Родион в сердцах чертыхнулся, нашел и несколько раз набрал чей-то номер. Видимо, трубку не брали. Еще немного постояв и послушав, Марьянов сложил телефон и сунул его в карман. Вид у него при этом был такой расстроенный, что у Карины сжалось сердце. Не сказав больше ни слова и даже не попрощавшись, он пулей вылетел из приемной.
— Что случилось? — спросила Ванда у мужа, который задумчиво стоял посреди комнаты.
Тот лишь недоуменно пожал плечами и тоже направился к выходу.
— А что он тебе сказал? Вы сегодня еще будете общаться? — продолжала наседать Ванда.
— Сказал — торопится. Все завтра. — Конокрад вяло махнул рукой. — Завтра так завтра. Действительно, какая разница?
У Карины создалось впечатление, что Аркадий разговаривает сам с собой, а не с супругой.

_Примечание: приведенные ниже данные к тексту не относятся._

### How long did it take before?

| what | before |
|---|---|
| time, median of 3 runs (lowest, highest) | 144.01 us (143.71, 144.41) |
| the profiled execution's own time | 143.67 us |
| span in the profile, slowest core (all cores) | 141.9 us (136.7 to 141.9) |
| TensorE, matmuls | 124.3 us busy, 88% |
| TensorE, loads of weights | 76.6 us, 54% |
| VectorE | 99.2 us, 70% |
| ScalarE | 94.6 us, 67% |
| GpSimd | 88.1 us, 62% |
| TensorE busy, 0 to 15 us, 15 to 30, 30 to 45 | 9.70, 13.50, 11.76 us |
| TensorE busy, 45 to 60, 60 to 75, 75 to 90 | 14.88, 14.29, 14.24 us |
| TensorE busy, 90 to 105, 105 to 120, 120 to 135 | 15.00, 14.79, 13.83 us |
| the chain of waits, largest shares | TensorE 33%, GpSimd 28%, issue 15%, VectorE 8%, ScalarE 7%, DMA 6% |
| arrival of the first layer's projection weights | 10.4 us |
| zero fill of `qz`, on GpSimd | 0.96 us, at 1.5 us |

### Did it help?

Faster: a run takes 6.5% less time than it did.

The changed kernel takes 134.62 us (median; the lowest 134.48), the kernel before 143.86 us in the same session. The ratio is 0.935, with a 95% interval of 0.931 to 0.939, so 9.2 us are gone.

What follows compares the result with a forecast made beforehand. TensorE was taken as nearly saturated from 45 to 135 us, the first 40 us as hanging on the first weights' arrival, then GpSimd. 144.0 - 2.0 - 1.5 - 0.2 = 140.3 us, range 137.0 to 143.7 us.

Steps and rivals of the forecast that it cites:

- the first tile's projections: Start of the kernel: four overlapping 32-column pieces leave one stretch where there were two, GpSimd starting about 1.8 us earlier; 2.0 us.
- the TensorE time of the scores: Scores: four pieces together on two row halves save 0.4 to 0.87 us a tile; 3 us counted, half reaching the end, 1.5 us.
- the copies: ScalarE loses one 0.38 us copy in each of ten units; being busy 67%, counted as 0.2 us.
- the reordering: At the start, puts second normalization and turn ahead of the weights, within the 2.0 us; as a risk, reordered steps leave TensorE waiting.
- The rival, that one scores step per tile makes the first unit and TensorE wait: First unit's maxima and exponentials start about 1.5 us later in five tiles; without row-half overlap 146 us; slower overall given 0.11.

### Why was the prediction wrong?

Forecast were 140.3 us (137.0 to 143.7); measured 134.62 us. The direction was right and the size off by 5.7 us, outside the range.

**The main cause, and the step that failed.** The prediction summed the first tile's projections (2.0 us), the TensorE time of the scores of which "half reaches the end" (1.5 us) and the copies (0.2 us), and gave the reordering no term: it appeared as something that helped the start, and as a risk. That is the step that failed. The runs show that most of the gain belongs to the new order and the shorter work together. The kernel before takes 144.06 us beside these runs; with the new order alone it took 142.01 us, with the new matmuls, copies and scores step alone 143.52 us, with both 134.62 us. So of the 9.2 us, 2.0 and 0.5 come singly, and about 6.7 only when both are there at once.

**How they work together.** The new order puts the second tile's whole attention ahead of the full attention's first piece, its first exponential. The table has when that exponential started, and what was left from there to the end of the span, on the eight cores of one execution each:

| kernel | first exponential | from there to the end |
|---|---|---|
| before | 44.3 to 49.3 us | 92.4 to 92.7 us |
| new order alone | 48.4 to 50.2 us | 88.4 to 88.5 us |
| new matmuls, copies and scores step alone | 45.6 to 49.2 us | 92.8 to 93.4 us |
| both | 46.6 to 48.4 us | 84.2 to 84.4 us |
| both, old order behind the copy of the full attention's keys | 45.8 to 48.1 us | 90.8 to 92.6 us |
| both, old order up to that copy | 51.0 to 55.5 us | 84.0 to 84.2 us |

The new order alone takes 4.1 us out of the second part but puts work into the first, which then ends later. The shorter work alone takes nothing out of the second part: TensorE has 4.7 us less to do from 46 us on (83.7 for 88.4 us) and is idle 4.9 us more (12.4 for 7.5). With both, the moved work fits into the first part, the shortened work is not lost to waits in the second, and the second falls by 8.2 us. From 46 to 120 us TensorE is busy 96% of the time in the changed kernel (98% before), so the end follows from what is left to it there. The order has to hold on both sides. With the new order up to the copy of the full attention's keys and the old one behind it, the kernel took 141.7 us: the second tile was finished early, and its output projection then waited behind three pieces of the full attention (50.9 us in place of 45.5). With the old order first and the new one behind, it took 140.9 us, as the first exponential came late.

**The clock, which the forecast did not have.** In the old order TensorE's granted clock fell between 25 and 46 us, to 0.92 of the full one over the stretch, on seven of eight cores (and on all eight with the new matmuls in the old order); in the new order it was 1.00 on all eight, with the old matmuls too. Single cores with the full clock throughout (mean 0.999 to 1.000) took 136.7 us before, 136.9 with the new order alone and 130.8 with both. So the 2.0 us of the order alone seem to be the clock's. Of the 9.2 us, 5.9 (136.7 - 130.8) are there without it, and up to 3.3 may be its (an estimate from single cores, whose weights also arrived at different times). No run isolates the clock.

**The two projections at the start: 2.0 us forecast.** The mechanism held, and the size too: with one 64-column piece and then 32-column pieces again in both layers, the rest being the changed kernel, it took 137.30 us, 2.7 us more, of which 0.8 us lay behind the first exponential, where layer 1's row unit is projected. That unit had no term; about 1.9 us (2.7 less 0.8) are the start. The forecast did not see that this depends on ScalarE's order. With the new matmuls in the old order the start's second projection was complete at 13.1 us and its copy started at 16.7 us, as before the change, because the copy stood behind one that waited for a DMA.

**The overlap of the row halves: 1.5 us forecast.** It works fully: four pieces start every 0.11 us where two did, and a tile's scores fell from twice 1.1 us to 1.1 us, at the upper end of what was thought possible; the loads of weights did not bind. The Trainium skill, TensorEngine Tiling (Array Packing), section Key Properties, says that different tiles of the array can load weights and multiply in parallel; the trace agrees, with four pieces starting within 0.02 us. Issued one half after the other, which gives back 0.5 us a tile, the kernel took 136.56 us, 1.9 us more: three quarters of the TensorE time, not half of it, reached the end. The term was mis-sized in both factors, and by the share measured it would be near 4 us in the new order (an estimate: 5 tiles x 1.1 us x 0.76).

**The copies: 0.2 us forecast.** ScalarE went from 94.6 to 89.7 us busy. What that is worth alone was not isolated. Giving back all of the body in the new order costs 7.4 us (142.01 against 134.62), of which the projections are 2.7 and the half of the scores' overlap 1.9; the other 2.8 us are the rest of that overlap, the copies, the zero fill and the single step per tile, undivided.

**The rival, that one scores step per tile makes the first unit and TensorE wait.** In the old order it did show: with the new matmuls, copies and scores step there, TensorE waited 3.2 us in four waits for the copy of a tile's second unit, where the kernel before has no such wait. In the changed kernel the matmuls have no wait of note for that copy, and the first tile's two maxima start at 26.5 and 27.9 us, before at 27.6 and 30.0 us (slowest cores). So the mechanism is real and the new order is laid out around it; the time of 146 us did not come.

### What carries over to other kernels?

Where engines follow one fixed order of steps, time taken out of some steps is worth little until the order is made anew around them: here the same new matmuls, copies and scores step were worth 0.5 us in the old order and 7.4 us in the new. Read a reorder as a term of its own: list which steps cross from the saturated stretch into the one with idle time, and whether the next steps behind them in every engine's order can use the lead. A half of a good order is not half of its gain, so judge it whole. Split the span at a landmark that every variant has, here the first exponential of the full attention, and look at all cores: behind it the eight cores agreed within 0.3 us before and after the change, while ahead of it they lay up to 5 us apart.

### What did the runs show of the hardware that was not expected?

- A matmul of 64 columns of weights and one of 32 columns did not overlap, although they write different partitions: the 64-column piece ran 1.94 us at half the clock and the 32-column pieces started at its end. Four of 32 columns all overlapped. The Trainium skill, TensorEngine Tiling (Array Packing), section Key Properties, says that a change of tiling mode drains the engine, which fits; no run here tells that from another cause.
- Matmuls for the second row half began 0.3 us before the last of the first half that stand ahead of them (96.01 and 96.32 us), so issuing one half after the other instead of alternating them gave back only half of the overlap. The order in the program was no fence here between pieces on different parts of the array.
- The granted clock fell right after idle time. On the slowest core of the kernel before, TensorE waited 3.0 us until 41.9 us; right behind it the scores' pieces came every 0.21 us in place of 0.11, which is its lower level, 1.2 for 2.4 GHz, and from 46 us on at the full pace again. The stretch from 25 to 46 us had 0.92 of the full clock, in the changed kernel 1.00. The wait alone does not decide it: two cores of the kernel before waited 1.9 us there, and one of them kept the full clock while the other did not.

— Ой, Родион Алексеевич сумочку свою забыл, — неожиданно простонала Ванда грудным голосом. Она рванула к стулу, на котором действительно стояла сумка с продуктами, оставленная Марьяновым.
Карина растерялась лишь на мгновение, но Конокрадихе этого оказалось достаточно, потому что она тут же взяла и сумку, и инициативу в свои
руки.
— Он, наверное, уже в машину садится. Аркадий, помоги, она тяжелая. Нет, не надо, я сама, она не тяжелая. Карина, вы звоните Родиону Алексеевичу, пусть не уезжает, я сейчас спущу ему сумку вниз.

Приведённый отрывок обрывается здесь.